─── RECORDS

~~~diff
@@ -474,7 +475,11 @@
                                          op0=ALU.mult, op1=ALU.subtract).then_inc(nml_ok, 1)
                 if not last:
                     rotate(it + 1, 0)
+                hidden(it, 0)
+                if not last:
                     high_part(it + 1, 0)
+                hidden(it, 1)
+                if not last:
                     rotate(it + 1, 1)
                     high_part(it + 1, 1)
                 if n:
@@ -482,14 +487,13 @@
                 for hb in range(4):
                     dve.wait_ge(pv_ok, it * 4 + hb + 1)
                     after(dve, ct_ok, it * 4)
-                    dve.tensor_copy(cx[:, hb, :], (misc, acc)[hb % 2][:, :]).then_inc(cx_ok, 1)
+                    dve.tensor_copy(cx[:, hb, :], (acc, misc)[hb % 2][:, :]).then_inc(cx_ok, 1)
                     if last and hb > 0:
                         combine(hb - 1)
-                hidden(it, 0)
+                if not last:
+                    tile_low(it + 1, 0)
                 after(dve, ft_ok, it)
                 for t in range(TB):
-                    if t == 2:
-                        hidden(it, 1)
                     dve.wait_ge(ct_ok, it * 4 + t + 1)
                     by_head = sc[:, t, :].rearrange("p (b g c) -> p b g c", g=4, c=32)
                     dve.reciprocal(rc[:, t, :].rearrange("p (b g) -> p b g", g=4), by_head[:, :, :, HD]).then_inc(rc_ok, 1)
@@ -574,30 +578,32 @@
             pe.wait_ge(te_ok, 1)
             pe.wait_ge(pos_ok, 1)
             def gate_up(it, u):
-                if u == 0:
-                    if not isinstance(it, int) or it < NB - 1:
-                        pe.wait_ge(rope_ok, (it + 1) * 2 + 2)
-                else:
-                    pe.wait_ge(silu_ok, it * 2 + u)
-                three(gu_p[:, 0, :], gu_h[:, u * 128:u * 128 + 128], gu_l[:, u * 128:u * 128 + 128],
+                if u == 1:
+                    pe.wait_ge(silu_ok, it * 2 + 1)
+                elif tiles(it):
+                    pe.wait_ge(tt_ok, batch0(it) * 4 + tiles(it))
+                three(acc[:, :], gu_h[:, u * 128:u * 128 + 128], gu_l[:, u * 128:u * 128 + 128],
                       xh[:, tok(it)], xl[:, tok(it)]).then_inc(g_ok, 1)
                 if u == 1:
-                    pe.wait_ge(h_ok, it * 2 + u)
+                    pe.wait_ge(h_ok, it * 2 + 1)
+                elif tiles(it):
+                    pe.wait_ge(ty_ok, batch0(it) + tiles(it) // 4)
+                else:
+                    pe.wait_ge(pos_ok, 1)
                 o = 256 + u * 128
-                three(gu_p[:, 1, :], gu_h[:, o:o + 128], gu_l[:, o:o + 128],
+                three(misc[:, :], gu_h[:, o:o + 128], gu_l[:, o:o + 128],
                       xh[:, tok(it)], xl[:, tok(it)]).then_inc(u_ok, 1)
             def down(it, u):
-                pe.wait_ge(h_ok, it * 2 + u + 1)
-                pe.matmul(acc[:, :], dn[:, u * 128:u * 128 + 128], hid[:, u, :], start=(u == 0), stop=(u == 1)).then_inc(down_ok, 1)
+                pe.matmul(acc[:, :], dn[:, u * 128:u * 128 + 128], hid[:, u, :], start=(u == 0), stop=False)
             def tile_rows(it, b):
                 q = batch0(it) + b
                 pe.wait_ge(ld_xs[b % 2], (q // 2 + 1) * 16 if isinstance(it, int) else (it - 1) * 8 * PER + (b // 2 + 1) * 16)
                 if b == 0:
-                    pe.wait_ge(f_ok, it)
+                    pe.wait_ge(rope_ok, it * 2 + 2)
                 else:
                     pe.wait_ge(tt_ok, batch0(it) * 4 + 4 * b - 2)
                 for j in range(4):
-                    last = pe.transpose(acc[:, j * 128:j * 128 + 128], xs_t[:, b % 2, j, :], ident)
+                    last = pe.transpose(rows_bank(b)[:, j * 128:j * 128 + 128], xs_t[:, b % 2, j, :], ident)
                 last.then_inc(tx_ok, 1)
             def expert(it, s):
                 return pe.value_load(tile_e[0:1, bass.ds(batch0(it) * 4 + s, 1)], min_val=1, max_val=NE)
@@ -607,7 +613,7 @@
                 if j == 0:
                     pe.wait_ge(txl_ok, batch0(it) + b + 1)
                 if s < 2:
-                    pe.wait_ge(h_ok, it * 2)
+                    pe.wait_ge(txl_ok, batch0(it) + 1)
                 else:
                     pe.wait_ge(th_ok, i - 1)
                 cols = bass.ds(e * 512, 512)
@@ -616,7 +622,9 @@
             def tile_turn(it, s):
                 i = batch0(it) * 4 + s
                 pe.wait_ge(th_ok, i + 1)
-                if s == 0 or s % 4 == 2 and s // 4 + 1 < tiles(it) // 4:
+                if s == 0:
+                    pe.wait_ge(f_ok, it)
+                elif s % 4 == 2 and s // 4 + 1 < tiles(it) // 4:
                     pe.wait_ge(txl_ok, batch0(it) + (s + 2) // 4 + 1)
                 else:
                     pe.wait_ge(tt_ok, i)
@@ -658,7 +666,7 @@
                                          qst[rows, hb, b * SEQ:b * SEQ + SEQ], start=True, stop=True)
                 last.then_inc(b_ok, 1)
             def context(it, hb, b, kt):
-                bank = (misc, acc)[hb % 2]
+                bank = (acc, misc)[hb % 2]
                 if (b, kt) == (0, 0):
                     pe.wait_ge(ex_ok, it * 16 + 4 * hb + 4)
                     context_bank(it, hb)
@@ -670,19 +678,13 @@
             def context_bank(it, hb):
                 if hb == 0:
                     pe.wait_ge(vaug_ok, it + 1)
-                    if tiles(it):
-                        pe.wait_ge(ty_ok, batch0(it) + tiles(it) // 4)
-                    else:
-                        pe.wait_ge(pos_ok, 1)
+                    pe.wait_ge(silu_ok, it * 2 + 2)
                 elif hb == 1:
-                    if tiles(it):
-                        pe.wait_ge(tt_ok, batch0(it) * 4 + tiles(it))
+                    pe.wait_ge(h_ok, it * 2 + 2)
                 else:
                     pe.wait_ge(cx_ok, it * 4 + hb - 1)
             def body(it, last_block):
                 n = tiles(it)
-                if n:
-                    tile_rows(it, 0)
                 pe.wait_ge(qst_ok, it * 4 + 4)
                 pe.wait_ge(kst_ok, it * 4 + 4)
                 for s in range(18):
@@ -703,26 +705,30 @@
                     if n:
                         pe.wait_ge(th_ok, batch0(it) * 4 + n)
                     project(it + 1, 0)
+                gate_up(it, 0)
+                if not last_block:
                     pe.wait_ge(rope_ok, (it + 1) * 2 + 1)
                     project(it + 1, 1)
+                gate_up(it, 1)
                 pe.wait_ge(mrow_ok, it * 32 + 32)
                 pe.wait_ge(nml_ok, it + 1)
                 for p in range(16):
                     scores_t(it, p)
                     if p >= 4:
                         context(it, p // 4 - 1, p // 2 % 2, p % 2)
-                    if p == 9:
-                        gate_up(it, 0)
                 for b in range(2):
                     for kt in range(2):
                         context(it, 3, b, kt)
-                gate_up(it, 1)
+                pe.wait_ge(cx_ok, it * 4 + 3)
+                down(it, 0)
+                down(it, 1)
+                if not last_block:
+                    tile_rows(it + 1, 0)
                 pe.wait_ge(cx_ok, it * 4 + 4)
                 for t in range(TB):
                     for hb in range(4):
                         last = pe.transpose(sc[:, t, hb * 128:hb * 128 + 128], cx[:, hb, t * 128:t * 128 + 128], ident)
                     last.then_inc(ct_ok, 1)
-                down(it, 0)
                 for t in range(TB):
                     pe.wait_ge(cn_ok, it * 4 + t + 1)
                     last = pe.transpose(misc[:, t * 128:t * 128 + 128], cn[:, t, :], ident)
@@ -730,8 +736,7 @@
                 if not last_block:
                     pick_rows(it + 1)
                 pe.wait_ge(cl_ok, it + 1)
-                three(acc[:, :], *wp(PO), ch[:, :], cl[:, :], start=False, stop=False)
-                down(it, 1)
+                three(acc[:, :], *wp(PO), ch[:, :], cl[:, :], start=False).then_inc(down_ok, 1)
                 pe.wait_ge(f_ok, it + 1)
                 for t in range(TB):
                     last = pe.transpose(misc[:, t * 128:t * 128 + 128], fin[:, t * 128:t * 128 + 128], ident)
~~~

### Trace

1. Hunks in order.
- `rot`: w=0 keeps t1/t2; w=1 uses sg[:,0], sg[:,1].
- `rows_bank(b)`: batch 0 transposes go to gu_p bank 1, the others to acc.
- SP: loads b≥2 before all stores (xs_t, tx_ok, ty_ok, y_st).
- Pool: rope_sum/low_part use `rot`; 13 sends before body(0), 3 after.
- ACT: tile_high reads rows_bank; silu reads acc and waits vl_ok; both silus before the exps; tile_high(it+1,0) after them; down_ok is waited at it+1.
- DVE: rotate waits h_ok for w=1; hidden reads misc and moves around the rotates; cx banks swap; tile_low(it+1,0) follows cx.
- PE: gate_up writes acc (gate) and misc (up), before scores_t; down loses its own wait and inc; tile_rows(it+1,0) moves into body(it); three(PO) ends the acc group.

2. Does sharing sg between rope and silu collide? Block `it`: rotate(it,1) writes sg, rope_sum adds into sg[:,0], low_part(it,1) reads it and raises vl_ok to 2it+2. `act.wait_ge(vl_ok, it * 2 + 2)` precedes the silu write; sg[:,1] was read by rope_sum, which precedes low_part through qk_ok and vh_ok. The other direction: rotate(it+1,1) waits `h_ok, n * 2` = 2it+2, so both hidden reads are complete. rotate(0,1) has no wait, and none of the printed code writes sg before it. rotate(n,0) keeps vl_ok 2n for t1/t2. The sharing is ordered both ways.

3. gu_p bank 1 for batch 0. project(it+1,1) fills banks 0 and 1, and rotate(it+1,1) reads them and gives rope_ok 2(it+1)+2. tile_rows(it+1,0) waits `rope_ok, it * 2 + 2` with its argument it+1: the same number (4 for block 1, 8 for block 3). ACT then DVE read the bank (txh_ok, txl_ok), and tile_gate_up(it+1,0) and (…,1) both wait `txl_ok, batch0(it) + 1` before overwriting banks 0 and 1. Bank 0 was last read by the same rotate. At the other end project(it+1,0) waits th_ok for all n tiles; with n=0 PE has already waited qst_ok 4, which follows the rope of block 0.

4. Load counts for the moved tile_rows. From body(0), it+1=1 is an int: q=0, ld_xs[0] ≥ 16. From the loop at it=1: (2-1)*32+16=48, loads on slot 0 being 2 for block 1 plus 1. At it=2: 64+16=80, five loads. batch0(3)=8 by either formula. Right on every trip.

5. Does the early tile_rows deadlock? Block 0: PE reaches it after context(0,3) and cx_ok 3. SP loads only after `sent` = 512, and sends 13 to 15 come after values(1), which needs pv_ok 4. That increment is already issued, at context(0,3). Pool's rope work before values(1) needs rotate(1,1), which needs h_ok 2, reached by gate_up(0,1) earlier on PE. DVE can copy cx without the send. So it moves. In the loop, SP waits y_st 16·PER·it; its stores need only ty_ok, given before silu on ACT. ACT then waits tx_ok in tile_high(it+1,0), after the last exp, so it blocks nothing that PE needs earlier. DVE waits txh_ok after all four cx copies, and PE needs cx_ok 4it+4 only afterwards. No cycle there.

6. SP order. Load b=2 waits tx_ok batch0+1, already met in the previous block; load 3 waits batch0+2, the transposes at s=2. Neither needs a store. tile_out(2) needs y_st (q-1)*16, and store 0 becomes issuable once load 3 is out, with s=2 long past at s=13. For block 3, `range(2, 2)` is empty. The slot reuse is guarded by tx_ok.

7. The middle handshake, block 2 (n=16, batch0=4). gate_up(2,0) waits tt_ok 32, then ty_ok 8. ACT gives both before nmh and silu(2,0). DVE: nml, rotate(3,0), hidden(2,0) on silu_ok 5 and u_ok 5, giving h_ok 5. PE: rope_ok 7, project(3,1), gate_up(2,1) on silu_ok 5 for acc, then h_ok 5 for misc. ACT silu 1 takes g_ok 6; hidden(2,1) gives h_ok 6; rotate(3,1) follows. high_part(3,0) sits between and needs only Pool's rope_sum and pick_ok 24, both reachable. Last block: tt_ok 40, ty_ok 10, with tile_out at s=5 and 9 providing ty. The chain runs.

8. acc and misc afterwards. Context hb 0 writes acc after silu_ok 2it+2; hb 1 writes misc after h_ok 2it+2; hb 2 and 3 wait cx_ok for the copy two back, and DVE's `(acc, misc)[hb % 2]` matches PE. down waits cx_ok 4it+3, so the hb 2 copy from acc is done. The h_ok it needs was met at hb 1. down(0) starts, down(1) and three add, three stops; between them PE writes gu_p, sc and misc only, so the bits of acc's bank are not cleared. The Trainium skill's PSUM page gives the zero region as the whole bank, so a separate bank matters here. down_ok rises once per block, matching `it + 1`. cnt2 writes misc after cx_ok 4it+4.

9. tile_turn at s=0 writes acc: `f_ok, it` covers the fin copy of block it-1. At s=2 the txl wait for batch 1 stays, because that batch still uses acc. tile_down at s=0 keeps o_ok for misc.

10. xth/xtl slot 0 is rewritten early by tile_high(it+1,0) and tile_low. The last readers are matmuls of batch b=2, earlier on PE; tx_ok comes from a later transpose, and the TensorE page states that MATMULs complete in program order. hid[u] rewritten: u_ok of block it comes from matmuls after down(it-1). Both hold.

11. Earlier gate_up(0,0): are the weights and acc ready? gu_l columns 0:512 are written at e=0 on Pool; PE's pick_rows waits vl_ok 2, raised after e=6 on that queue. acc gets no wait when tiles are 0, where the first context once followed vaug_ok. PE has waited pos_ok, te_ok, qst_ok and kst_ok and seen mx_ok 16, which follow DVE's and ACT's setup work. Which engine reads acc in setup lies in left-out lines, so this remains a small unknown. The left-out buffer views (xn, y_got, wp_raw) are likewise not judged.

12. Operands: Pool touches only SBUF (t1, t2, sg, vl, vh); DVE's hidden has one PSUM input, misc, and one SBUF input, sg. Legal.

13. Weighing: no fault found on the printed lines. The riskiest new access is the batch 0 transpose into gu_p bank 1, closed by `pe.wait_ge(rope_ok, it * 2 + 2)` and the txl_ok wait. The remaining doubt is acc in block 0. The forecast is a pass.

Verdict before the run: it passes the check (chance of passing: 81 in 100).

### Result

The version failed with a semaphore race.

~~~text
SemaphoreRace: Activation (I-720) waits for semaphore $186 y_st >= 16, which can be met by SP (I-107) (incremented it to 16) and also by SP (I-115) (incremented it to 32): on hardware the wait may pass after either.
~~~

──────

* **WHAT THIS TASK INVOLVES**
Search the records above for the string "uses". Copy every line that contains it.

* **RESPONSE**
- `rot`: w=0 keeps t1/t2; w=1 uses sg[:,0], sg[:,1].
9. tile_turn at s=0 writes acc: `f_ok, it` covers the fin copy of block it-1. At s=2 the txl wait for batch 1 stays, because that batch still uses acc. tile_down at s=0 keeps o_ok for misc.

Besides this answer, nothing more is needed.